Esta tinción es útil en la detección de bacterias del género Micobacterium en muestras de esputo. La presencia de bacilos rojos sobre fondo azul constituye un diagnóstico casi definitivo de tuberculosis.

Tinción de esporas

Alunas bacterias son capaces de desarrollar formas de resistencia denominadas esporas como mecanismo de defensa a agresiones ambientales. Son estructuras de pared gruesa en las que el microorganismo logra soportar las condiciones desfavorables de calor, desecación, acidez, etc. Cuando las condiciones ambientales vuelven a ser favorables las esporas "germinan" y vuelven a generarse formas vegetativas. Sólo algunas bacterias son capaces de formar esporas y esta característica puede en algunos casos orientar el diagnóstico.
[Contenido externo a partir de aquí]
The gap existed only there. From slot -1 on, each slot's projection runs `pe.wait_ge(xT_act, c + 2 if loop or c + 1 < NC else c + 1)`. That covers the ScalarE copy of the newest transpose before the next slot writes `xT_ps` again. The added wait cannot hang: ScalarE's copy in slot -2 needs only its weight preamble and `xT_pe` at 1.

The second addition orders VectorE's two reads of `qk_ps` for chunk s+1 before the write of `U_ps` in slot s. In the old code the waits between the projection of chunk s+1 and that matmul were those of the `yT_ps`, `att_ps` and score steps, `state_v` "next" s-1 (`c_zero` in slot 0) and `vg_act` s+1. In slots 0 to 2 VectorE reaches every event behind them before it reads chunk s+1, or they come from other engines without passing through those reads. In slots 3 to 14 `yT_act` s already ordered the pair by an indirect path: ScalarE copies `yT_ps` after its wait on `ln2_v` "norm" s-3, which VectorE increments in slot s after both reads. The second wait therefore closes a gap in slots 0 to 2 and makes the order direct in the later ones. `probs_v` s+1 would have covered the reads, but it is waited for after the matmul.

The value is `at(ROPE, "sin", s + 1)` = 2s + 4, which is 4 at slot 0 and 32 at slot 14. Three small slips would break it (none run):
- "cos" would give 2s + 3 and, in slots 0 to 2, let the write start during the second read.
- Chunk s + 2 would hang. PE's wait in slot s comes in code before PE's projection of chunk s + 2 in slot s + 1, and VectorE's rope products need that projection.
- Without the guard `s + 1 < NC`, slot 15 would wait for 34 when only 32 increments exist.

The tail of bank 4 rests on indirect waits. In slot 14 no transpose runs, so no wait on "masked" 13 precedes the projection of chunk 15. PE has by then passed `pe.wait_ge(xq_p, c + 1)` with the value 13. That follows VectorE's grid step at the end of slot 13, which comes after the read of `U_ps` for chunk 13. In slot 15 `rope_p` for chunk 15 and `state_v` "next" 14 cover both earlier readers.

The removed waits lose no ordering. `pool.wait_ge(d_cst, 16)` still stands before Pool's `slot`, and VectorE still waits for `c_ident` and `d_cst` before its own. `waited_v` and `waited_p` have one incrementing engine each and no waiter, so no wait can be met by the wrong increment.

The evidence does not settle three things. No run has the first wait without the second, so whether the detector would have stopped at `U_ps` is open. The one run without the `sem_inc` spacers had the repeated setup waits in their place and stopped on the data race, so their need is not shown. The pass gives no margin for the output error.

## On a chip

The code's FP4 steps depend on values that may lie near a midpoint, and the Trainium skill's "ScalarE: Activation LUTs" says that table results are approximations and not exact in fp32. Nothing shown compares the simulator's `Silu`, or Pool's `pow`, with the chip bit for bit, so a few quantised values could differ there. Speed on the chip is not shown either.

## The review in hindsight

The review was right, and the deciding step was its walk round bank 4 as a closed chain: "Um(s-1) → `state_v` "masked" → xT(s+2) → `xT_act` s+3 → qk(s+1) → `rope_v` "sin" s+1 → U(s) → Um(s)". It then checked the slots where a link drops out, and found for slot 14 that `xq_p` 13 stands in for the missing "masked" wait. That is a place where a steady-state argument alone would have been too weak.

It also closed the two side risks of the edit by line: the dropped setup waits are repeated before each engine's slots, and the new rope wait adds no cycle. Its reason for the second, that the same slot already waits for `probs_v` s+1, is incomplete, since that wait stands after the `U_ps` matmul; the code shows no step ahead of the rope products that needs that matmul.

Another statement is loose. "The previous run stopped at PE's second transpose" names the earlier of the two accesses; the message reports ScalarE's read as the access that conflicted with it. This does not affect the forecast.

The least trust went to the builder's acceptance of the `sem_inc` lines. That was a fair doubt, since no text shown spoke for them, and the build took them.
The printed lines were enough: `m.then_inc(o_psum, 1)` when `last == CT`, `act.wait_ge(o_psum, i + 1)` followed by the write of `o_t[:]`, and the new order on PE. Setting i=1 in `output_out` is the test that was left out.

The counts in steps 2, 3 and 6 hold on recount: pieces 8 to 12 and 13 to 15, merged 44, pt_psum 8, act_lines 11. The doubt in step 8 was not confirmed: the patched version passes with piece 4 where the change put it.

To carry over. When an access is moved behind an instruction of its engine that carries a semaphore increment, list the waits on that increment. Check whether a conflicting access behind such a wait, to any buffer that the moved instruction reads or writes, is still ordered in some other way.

Están descritos varios métodos para teñir esporas. Quizás el más utilizado sea el de Wirtz-Conklin o tinción con verde malaquita. Este colorante se une fuertemente a las esporas gracias a la utilización de calor como mordiente. La fase de decoloración en este caso se realiza con agua abundante. Las formas vegetativas pierden el color verde y se tiñen con el colorante de contraste (fucsina o safranina).
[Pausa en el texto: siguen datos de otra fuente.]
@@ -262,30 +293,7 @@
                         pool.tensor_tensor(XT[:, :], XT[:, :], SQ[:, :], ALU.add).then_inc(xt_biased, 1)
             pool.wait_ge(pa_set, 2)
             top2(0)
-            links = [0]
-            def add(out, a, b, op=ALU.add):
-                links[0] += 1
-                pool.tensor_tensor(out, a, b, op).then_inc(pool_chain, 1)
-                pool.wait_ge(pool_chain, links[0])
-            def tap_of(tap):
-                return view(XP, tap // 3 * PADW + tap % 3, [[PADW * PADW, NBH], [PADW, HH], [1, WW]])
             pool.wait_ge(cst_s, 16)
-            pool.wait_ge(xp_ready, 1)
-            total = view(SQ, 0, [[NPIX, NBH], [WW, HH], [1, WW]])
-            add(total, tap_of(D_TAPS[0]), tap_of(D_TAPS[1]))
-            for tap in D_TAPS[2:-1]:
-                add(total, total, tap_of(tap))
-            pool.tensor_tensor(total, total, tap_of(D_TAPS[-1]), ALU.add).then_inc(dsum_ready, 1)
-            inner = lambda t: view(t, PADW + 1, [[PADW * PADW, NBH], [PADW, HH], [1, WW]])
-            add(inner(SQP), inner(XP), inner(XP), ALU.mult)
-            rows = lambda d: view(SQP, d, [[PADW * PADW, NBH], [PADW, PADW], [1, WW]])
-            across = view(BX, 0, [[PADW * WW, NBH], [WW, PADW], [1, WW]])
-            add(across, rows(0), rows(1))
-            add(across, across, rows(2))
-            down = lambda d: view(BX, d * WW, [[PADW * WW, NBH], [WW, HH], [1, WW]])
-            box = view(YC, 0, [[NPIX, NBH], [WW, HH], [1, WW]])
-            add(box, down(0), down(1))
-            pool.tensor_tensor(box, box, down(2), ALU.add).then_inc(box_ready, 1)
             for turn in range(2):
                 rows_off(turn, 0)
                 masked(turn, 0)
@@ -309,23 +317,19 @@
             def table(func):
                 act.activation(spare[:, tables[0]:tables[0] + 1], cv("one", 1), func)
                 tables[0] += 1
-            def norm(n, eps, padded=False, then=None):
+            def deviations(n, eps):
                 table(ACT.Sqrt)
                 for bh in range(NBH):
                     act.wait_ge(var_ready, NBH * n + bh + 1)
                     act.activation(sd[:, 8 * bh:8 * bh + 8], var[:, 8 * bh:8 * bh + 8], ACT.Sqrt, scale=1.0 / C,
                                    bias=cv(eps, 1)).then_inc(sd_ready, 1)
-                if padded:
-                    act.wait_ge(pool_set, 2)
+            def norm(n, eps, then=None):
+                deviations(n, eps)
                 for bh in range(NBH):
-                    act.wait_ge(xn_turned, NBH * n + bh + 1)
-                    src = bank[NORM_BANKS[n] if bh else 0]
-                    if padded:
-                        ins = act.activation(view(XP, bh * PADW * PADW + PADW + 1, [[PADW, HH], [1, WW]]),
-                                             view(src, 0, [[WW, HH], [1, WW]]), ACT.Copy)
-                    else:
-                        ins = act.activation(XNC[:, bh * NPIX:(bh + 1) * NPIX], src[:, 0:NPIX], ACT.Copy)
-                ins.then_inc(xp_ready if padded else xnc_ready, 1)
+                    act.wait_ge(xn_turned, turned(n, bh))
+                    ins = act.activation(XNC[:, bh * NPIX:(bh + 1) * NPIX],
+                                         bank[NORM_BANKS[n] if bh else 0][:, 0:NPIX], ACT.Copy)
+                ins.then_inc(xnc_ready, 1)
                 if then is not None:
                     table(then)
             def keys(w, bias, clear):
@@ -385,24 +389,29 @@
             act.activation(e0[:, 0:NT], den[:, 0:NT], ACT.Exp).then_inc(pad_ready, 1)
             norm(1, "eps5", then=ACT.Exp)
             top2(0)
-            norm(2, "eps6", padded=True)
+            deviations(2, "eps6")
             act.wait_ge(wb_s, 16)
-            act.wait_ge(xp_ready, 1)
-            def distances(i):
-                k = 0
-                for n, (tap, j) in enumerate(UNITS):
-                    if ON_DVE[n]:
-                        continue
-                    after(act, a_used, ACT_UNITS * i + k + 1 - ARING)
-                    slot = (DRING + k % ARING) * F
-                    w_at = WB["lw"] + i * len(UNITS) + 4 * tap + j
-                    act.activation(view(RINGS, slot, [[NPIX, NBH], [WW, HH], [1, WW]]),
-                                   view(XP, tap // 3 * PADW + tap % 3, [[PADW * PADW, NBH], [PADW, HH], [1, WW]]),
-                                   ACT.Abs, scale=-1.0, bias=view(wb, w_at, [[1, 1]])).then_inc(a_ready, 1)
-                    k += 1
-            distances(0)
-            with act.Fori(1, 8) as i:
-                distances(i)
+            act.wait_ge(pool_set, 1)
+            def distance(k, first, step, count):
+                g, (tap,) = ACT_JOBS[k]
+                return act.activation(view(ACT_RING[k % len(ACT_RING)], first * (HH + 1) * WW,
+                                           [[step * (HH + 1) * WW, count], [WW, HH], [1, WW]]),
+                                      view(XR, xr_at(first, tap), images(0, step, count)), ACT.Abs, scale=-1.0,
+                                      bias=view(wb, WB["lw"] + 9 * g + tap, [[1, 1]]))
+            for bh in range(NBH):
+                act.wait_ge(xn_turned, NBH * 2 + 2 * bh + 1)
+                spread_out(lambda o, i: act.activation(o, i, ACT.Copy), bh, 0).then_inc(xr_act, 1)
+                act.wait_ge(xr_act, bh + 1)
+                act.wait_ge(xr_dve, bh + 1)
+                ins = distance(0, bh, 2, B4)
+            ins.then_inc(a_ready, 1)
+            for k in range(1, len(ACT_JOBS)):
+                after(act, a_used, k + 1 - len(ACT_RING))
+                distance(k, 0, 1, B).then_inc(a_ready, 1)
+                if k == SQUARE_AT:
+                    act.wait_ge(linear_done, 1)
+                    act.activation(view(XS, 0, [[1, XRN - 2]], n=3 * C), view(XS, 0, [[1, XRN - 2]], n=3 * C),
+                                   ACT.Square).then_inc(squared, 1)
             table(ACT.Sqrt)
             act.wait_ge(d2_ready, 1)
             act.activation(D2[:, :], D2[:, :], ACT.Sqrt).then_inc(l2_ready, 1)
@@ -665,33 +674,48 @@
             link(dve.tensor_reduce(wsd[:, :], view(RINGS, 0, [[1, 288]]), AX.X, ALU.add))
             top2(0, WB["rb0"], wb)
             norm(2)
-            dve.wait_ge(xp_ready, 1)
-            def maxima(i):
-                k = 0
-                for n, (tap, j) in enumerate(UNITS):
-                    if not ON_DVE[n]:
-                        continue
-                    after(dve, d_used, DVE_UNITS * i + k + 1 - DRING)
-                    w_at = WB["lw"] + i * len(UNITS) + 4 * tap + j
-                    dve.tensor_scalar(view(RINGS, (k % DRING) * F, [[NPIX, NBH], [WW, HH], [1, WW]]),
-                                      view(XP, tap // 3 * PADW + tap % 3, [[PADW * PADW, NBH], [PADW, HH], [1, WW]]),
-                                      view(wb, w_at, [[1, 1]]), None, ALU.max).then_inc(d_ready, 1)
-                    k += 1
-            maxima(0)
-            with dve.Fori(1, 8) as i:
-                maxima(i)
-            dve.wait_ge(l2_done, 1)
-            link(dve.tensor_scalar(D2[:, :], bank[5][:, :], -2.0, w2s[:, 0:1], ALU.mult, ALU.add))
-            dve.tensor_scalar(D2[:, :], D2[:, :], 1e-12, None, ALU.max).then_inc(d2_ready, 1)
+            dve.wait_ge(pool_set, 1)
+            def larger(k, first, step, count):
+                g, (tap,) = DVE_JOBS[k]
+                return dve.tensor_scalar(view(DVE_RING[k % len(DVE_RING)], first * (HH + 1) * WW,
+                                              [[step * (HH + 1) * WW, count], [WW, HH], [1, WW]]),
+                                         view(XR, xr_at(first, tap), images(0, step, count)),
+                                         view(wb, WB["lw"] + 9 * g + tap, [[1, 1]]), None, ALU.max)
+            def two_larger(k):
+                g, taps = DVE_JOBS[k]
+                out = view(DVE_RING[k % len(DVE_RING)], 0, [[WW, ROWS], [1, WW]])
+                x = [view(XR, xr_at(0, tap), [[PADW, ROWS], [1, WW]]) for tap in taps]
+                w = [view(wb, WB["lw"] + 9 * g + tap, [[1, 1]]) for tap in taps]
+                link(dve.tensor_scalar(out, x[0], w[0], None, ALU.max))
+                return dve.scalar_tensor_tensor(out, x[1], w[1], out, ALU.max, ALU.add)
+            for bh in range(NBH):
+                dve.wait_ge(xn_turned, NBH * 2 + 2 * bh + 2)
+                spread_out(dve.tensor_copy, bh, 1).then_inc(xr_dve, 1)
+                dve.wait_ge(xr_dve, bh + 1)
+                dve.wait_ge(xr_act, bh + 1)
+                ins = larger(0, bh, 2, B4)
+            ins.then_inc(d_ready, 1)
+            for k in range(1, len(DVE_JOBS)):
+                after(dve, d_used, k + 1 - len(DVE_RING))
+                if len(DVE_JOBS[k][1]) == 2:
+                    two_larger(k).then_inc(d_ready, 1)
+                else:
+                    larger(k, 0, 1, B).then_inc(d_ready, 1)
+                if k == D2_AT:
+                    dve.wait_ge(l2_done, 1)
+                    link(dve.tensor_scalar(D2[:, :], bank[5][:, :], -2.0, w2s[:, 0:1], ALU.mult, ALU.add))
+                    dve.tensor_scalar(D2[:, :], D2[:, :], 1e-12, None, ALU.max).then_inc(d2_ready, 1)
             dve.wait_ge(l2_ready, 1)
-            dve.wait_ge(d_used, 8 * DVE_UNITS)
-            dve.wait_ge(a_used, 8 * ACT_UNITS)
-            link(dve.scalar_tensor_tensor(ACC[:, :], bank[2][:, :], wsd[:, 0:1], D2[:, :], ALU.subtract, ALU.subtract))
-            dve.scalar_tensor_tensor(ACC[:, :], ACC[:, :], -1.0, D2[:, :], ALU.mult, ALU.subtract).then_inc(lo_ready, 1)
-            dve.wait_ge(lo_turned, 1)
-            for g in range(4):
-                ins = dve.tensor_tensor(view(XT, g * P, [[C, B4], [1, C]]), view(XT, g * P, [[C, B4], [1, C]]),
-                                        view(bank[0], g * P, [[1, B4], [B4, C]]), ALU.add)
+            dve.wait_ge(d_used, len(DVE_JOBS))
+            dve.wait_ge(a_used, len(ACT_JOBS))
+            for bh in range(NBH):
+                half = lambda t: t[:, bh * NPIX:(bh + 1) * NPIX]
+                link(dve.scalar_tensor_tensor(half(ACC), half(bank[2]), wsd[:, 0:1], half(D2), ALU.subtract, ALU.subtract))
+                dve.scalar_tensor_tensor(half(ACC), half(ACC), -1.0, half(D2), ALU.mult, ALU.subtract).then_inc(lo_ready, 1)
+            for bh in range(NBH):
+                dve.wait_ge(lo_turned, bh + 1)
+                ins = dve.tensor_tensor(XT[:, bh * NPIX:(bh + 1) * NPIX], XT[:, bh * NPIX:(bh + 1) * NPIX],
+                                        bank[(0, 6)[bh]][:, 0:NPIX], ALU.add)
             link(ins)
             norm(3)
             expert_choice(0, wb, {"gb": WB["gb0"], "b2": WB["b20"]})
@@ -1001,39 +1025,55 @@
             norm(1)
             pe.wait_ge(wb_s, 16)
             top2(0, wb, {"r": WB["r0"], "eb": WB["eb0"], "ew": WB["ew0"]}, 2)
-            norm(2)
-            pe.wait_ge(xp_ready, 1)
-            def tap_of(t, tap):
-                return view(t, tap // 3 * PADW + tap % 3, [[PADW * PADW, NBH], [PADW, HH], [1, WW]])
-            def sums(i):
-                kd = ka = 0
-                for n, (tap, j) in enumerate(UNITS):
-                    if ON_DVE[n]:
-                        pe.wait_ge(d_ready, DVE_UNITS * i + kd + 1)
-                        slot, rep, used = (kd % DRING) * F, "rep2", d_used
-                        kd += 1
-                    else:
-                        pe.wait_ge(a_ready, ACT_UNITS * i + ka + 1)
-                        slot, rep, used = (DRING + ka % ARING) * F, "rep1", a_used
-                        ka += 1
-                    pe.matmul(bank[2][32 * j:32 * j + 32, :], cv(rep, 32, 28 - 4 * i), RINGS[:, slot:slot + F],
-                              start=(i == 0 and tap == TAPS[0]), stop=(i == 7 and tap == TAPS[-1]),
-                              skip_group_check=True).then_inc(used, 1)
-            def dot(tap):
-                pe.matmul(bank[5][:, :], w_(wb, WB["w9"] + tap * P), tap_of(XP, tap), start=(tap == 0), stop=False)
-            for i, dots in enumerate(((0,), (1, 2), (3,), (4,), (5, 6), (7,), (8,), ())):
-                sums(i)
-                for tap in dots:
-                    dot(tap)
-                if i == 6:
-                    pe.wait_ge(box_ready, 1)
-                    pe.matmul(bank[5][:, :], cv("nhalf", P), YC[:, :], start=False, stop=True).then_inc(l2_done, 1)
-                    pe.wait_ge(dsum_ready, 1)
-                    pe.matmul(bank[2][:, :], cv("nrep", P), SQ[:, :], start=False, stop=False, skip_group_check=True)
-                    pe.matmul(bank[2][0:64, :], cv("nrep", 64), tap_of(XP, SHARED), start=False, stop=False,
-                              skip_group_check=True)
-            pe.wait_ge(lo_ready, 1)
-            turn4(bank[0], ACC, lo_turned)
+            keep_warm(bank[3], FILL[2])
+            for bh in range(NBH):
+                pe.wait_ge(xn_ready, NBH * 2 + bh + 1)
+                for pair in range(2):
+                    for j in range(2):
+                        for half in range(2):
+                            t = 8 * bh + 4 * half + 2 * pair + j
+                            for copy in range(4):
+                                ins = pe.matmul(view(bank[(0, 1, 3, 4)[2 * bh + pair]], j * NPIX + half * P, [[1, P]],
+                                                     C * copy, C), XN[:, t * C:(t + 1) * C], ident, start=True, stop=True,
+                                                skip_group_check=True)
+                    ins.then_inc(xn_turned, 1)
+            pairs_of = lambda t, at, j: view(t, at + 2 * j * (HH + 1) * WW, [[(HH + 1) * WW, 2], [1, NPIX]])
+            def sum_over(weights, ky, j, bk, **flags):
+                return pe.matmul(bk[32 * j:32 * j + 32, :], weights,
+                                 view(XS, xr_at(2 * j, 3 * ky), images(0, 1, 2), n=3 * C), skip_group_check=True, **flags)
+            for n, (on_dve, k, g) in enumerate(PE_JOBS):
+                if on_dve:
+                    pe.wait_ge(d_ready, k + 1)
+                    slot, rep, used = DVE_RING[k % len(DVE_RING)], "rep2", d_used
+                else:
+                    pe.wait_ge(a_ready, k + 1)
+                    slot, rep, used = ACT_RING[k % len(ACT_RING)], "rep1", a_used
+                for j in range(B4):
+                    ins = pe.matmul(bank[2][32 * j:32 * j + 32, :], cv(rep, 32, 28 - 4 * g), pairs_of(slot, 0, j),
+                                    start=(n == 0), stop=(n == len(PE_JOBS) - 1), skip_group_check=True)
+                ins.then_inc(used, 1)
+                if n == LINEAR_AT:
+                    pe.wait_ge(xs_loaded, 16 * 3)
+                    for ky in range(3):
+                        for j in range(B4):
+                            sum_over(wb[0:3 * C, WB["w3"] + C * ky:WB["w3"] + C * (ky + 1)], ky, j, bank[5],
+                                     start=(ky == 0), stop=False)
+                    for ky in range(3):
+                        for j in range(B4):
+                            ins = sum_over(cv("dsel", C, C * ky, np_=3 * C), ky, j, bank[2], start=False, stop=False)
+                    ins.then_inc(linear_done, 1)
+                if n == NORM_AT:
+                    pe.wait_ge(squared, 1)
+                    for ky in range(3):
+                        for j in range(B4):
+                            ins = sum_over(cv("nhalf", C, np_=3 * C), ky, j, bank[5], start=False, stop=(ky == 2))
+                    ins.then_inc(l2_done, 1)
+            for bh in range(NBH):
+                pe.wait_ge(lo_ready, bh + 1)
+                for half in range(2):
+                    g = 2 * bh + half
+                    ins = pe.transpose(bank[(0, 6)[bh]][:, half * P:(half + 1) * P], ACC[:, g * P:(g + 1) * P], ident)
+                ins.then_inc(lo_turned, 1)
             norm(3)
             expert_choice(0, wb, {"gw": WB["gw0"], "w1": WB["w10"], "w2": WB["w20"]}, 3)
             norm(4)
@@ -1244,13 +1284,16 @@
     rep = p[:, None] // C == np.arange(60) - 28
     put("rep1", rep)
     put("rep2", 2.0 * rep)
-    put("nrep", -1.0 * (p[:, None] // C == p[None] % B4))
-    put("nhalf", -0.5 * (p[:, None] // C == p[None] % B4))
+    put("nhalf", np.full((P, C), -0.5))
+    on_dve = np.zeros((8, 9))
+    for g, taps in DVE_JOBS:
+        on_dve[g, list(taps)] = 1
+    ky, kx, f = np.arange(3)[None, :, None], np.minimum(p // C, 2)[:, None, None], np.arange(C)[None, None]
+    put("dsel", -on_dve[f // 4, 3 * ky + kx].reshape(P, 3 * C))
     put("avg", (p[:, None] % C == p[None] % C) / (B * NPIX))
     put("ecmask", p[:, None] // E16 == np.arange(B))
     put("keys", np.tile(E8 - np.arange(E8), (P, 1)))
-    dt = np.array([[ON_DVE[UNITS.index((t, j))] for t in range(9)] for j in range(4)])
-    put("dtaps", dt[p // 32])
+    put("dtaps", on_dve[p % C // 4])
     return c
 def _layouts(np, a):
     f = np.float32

La detección de esporas debe realizarse en cultivos con condiciones estresantes para la célula. Suelen utilizarse cultivos viejos en los que la escasez de nutrientes provoca la esporulación de las bacterias.

La presencia de esporas en el ámbito clínico no dirige hacia los géneros Clostridium y Bacillus. Algunas esporas se desarrollan sin deformar a la célula vegetativa. Otras si lo hacen y generan según la disposición formas centrales o terminales (palillo de tambor). La posición relativa y la morfología de la espora constituyen caracteres taxonómicos en las especies de ambos géneros.

Tinción negativa de cápsulas

Algunas bacterias presentan una capa externa a la pared denominada cápsula. Está compuesta de azúcares y proteínas. No es una estructura vital para la bacteria, de modo que es posible que bajo determinadas condiciones ambientales o del propio desarrollo genere cápsula y bajo otras no lo haga. Se ha comprobado que la presencia de cápsula dificulta de algún modo la fagocitosis de las bacterias, es decir las cápsulas constituyen un factor de virulencia de los microorganismos.

La detección de cápsulas en las bacterias también puede orientarnos en el diagnóstico de laboratorio, y es especialmente importante en el diagnóstico de meningitis producida por Cryptococcus neoformans.. Se trata de una levadura que provoca graves cuadros de meningitis en personas inmunocomprometidas, y su detección en LCR lo más precozmente posible es vital para la supervivencia del paciente.

La tinción de cápsula se denomina tinción negativa porque tiñe el fondo de la preparación y no el microorganismo. Desde el punto de vista formal no es una tinción propiamente dicha, porque no fija los microorganismos. Se parece más a una preparación en fresco. Su realización es sencillísima, consiste en colocar la muestra húmeda sobre el porta objetos y mezclarla con tinta china. La tinta cubre toda la preparación a excepción de las cápsulas. En el microscopio se observa el fondo negro y los microorganismos con cápsula sin color.

Existen otras técnicas de tinción que ponen de manifiesto más estructuras bacterianas. Es el caso por ejemplo de las tinciones de flagelos. No obstante no tienen demasiado interés desde el punto de vista del diagnóstico, y suelen realizarse más a menudo en investigación básica.